Task requirements: Please repeat all of the records, keeping every word unchanged.

_ _ _ _

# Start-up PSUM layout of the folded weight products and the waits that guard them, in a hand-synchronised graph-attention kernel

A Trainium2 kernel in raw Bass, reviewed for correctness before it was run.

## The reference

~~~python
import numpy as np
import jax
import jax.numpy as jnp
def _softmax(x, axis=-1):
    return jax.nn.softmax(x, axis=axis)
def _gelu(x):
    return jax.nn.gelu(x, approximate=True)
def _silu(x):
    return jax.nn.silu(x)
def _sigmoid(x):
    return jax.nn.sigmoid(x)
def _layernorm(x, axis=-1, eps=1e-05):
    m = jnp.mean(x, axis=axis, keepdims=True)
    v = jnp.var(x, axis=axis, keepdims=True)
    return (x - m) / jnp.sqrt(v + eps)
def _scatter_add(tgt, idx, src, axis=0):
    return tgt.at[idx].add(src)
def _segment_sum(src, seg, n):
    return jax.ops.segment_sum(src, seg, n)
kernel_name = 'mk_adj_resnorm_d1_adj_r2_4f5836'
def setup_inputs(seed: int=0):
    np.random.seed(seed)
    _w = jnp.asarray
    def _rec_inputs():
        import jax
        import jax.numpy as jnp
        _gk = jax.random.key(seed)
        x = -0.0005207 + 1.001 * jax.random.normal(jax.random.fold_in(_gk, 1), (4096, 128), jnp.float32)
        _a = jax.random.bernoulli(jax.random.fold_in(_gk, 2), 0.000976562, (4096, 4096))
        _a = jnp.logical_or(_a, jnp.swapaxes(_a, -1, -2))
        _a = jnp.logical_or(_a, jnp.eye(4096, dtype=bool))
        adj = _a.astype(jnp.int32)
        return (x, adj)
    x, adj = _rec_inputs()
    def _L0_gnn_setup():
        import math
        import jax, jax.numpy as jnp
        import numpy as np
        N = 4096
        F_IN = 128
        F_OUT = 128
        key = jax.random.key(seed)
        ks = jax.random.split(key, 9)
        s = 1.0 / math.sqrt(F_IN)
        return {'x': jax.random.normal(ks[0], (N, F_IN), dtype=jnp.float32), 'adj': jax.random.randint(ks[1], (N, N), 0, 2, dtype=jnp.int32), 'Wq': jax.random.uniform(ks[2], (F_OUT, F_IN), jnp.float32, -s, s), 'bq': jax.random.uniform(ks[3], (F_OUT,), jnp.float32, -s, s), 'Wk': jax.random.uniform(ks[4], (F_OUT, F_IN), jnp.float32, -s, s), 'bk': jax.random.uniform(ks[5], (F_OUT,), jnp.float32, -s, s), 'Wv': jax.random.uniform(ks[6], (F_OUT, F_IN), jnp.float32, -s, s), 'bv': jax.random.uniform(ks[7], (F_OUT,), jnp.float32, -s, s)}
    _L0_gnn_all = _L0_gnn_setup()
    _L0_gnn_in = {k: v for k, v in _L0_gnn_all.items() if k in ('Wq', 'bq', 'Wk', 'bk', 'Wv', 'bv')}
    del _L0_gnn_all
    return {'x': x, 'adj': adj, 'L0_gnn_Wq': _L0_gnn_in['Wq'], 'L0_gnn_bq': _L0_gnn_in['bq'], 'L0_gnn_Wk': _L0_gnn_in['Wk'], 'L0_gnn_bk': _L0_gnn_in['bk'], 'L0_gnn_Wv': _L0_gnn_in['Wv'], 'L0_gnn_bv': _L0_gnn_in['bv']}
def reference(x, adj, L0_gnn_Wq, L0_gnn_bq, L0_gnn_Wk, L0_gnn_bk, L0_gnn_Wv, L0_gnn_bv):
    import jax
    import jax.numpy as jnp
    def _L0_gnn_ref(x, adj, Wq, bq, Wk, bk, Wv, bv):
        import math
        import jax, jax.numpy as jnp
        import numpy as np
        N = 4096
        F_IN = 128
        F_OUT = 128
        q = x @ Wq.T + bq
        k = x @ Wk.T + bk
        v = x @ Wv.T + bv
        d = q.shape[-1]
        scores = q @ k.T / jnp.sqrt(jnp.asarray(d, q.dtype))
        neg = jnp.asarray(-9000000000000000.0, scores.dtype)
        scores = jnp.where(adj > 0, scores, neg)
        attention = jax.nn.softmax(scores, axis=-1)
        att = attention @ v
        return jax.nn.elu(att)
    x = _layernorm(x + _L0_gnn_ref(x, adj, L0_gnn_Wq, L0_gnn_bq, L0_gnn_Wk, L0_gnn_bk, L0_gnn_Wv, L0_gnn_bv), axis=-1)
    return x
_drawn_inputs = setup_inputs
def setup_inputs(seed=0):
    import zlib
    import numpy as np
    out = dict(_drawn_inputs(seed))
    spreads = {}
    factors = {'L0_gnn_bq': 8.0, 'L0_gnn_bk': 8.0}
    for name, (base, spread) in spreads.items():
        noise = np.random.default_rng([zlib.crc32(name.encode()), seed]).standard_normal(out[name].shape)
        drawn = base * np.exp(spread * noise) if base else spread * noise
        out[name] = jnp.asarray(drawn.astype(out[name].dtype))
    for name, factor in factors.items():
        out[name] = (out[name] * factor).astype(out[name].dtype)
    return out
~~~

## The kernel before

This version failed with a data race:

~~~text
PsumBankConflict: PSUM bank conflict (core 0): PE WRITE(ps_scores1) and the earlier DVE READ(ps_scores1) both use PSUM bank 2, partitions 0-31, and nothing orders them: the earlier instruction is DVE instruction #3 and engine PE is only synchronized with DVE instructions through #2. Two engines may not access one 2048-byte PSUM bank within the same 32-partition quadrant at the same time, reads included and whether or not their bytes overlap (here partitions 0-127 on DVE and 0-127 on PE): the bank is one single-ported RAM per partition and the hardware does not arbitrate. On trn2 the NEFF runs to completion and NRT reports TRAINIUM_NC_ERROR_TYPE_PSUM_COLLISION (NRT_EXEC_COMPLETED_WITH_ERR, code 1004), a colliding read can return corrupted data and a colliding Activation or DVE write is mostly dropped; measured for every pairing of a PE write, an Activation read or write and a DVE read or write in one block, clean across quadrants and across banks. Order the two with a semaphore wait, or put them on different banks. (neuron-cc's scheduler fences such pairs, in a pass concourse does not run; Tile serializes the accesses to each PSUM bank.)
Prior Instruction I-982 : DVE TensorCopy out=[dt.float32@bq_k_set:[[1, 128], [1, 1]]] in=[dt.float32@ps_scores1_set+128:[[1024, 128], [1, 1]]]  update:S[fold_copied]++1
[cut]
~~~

_ _ _ _

Task result:
# Start-up PSUM layout of the folded weight products and the waits that guard them, in a hand-synchronised graph-attention kernel

A Trainium2 kernel in raw Bass, reviewed for correctness before it was run.

## The reference

~~~python
import numpy as np
import jax
import jax.numpy as jnp
def _softmax(x, axis=-1):
    return jax.nn.softmax(x, axis=axis)
def _gelu(x):
    return jax.nn.gelu(x, approximate=True)
def _silu(x):
    return jax.nn.silu(x)
def _sigmoid(x):
    return jax.nn.sigmoid(x)
def _layernorm(x, axis=-1, eps=1e-05):
    m = jnp.mean(x, axis=axis, keepdims=True)
    v = jnp.var(x, axis=axis, keepdims=True)
    return (x - m) / jnp.sqrt(v + eps)
def _scatter_add(tgt, idx, src, axis=0):
    return tgt.at[idx].add(src)
def _segment_sum(src, seg, n):
    return jax.ops.segment_sum(src, seg, n)
kernel_name = 'mk_adj_resnorm_d1_adj_r2_4f5836'
def setup_inputs(seed: int=0):
    np.random.seed(seed)
    _w = jnp.asarray
    def _rec_inputs():
        import jax
        import jax.numpy as jnp
        _gk = jax.random.key(seed)
        x = -0.0005207 + 1.001 * jax.random.normal(jax.random.fold_in(_gk, 1), (4096, 128), jnp.float32)
        _a = jax.random.bernoulli(jax.random.fold_in(_gk, 2), 0.000976562, (4096, 4096))
        _a = jnp.logical_or(_a, jnp.swapaxes(_a, -1, -2))
        _a = jnp.logical_or(_a, jnp.eye(4096, dtype=bool))
        adj = _a.astype(jnp.int32)
        return (x, adj)
    x, adj = _rec_inputs()
    def _L0_gnn_setup():
        import math
        import jax, jax.numpy as jnp
        import numpy as np
        N = 4096
        F_IN = 128
        F_OUT = 128
        key = jax.random.key(seed)
        ks = jax.random.split(key, 9)
        s = 1.0 / math.sqrt(F_IN)
        return {'x': jax.random.normal(ks[0], (N, F_IN), dtype=jnp.float32), 'adj': jax.random.randint(ks[1], (N, N), 0, 2, dtype=jnp.int32), 'Wq': jax.random.uniform(ks[2], (F_OUT, F_IN), jnp.float32, -s, s), 'bq': jax.random.uniform(ks[3], (F_OUT,), jnp.float32, -s, s), 'Wk': jax.random.uniform(ks[4], (F_OUT, F_IN), jnp.float32, -s, s), 'bk': jax.random.uniform(ks[5], (F_OUT,), jnp.float32, -s, s), 'Wv': jax.random.uniform(ks[6], (F_OUT, F_IN), jnp.float32, -s, s), 'bv': jax.random.uniform(ks[7], (F_OUT,), jnp.float32, -s, s)}
    _L0_gnn_all = _L0_gnn_setup()
    _L0_gnn_in = {k: v for k, v in _L0_gnn_all.items() if k in ('Wq', 'bq', 'Wk', 'bk', 'Wv', 'bv')}
    del _L0_gnn_all
    return {'x': x, 'adj': adj, 'L0_gnn_Wq': _L0_gnn_in['Wq'], 'L0_gnn_bq': _L0_gnn_in['bq'], 'L0_gnn_Wk': _L0_gnn_in['Wk'], 'L0_gnn_bk': _L0_gnn_in['bk'], 'L0_gnn_Wv': _L0_gnn_in['Wv'], 'L0_gnn_bv': _L0_gnn_in['bv']}
def reference(x, adj, L0_gnn_Wq, L0_gnn_bq, L0_gnn_Wk, L0_gnn_bk, L0_gnn_Wv, L0_gnn_bv):
    import jax
    import jax.numpy as jnp
    def _L0_gnn_ref(x, adj, Wq, bq, Wk, bk, Wv, bv):
        import math
        import jax, jax.numpy as jnp
        import numpy as np
        N = 4096
        F_IN = 128
        F_OUT = 128
        q = x @ Wq.T + bq
        k = x @ Wk.T + bk
        v = x @ Wv.T + bv
        d = q.shape[-1]
        scores = q @ k.T / jnp.sqrt(jnp.asarray(d, q.dtype))
        neg = jnp.asarray(-9000000000000000.0, scores.dtype)
        scores = jnp.where(adj > 0, scores, neg)
        attention = jax.nn.softmax(scores, axis=-1)
        att = attention @ v
        return jax.nn.elu(att)
    x = _layernorm(x + _L0_gnn_ref(x, adj, L0_gnn_Wq, L0_gnn_bq, L0_gnn_Wk, L0_gnn_bk, L0_gnn_Wv, L0_gnn_bv), axis=-1)
    return x
_drawn_inputs = setup_inputs
def setup_inputs(seed=0):
    import zlib
    import numpy as np
    out = dict(_drawn_inputs(seed))
    spreads = {}
    factors = {'L0_gnn_bq': 8.0, 'L0_gnn_bk': 8.0}
    for name, (base, spread) in spreads.items():
        noise = np.random.default_rng([zlib.crc32(name.encode()), seed]).standard_normal(out[name].shape)
        drawn = base * np.exp(spread * noise) if base else spread * noise
        out[name] = jnp.asarray(drawn.astype(out[name].dtype))
    for name, factor in factors.items():
        out[name] = (out[name] * factor).astype(out[name].dtype)
    return out
~~~

## The kernel before

This version failed with a data race:

~~~text
PsumBankConflict: PSUM bank conflict (core 0): PE WRITE(ps_scores1) and the earlier DVE READ(ps_scores1) both use PSUM bank 2, partitions 0-31, and nothing orders them: the earlier instruction is DVE instruction #3 and engine PE is only synchronized with DVE instructions through #2. Two engines may not access one 2048-byte PSUM bank within the same 32-partition quadrant at the same time, reads included and whether or not their bytes overlap (here partitions 0-127 on DVE and 0-127 on PE): the bank is one single-ported RAM per partition and the hardware does not arbitrate. On trn2 the NEFF runs to completion and NRT reports TRAINIUM_NC_ERROR_TYPE_PSUM_COLLISION (NRT_EXEC_COMPLETED_WITH_ERR, code 1004), a colliding read can return corrupted data and a colliding Activation or DVE write is mostly dropped; measured for every pairing of a PE write, an Activation read or write and a DVE read or write in one block, clean across quadrants and across banks. Order the two with a semaphore wait, or put them on different banks. (neuron-cc's scheduler fences such pairs, in a pass concourse does not run; Tile serializes the accesses to each PSUM bank.)
Prior Instruction I-982 : DVE TensorCopy out=[dt.float32@bq_k_set:[[1, 128], [1, 1]]] in=[dt.float32@ps_scores1_set+128:[[1024, 128], [1, 1]]]  update:S[fold_copied]++1
[cut]
~~~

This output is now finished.